----- Exercise data

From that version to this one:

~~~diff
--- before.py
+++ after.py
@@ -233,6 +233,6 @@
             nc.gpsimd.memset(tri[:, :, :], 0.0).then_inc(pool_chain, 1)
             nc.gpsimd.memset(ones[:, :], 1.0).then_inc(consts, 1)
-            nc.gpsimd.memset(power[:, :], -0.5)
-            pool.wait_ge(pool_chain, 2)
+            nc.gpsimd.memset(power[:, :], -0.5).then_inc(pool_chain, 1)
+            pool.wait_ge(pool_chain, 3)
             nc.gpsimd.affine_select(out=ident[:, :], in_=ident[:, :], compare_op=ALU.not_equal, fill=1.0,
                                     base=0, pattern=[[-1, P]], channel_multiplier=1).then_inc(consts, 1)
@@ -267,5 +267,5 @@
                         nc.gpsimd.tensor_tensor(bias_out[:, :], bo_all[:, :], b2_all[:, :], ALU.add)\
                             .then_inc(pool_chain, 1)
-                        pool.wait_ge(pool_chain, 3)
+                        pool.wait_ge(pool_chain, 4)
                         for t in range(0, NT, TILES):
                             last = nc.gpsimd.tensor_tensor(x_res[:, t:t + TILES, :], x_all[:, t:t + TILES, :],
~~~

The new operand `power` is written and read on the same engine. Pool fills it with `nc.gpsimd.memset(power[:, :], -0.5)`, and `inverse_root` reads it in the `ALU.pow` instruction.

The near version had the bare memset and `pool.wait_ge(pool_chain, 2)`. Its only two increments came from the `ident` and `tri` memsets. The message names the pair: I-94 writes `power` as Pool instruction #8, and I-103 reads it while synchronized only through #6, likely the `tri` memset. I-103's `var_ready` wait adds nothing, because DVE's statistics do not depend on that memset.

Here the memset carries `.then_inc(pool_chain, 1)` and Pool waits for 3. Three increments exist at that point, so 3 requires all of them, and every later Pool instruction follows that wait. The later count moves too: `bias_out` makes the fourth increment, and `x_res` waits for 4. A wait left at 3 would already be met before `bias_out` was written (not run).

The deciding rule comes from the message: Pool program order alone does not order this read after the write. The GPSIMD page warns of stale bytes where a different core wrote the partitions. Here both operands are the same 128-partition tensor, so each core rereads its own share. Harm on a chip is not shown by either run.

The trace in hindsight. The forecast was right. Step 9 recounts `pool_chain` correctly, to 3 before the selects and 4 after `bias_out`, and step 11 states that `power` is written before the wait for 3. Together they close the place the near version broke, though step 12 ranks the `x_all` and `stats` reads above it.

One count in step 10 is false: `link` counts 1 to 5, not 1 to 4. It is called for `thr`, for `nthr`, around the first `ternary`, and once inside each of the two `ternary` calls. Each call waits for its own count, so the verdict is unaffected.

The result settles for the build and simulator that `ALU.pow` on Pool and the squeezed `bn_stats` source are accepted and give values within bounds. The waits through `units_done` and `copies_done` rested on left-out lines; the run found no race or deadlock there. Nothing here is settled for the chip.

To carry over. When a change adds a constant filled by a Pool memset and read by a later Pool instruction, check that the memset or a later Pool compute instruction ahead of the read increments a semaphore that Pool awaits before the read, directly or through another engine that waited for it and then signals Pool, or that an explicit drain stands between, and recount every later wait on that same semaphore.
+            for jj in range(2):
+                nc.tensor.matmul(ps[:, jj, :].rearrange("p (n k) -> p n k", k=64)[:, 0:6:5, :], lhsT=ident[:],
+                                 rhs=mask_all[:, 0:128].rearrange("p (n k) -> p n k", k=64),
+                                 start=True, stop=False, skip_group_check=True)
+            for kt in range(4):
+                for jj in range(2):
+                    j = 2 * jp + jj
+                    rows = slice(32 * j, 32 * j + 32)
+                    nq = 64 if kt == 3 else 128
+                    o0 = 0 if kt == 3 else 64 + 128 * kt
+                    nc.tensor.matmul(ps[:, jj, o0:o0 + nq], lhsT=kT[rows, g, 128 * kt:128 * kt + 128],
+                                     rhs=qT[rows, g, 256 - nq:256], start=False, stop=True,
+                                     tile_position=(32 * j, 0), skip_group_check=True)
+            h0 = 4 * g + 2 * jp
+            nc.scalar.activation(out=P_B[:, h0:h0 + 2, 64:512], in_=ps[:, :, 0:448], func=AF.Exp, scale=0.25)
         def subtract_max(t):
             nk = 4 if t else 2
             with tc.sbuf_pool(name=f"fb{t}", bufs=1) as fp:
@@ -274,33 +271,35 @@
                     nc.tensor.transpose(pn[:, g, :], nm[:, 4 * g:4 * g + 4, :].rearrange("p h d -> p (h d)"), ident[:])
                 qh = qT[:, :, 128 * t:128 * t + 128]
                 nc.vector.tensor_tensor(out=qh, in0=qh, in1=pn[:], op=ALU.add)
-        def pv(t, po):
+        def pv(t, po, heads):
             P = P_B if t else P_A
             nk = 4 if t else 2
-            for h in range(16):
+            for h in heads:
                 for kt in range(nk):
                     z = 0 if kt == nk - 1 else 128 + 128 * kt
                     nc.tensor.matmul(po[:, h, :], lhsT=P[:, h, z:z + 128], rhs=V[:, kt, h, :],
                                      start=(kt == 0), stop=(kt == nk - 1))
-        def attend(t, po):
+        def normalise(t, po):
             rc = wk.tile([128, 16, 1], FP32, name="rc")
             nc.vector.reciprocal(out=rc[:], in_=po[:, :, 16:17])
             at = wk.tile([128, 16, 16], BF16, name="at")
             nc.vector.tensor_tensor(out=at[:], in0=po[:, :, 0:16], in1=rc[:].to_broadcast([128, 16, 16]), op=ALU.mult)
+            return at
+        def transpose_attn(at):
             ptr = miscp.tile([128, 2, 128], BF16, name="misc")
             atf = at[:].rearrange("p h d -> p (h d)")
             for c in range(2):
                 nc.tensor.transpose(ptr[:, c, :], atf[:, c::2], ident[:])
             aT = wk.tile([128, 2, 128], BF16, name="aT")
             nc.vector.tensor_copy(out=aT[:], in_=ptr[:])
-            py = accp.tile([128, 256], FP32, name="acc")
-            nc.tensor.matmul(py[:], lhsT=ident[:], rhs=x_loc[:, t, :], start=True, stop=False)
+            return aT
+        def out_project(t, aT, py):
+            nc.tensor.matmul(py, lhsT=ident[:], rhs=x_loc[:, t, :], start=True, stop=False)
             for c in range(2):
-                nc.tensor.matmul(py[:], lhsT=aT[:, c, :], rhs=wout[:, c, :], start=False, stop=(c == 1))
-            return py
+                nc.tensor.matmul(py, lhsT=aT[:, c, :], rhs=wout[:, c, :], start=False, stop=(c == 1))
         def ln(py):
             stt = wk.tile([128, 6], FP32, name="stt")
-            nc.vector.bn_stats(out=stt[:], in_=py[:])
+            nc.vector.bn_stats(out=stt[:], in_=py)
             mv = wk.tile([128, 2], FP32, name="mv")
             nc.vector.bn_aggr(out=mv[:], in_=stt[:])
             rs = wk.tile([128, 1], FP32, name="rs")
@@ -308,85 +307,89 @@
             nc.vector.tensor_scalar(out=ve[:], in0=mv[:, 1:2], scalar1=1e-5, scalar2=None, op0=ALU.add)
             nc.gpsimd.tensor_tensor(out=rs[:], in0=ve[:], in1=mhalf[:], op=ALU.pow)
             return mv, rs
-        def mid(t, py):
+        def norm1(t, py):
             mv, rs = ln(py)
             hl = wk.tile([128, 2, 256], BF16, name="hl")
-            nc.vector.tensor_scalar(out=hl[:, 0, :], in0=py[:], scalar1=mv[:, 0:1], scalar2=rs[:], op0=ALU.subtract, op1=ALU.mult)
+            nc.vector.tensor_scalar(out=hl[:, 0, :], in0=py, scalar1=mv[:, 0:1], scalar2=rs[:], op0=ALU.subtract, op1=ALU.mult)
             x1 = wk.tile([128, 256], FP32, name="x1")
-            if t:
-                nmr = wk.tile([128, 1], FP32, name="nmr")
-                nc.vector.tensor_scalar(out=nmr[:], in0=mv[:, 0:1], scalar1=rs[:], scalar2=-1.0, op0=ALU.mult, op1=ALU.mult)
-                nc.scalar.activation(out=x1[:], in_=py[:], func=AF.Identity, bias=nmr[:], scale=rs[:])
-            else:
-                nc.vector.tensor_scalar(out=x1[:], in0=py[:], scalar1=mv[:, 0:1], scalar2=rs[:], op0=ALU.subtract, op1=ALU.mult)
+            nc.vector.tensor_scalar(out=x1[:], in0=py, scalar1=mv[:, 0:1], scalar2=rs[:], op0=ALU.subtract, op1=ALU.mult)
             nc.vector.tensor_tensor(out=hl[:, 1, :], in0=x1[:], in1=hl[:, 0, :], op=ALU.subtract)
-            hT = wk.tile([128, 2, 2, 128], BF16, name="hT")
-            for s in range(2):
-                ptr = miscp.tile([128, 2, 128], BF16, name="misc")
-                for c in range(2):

----------

Task objective: Every line above in which the word "TILES" is present must be copied into the answer.

Answer space:
                         for t in range(0, NT, TILES):
                             last = nc.gpsimd.tensor_tensor(x_res[:, t:t + TILES, :], x_all[:, t:t + TILES, :],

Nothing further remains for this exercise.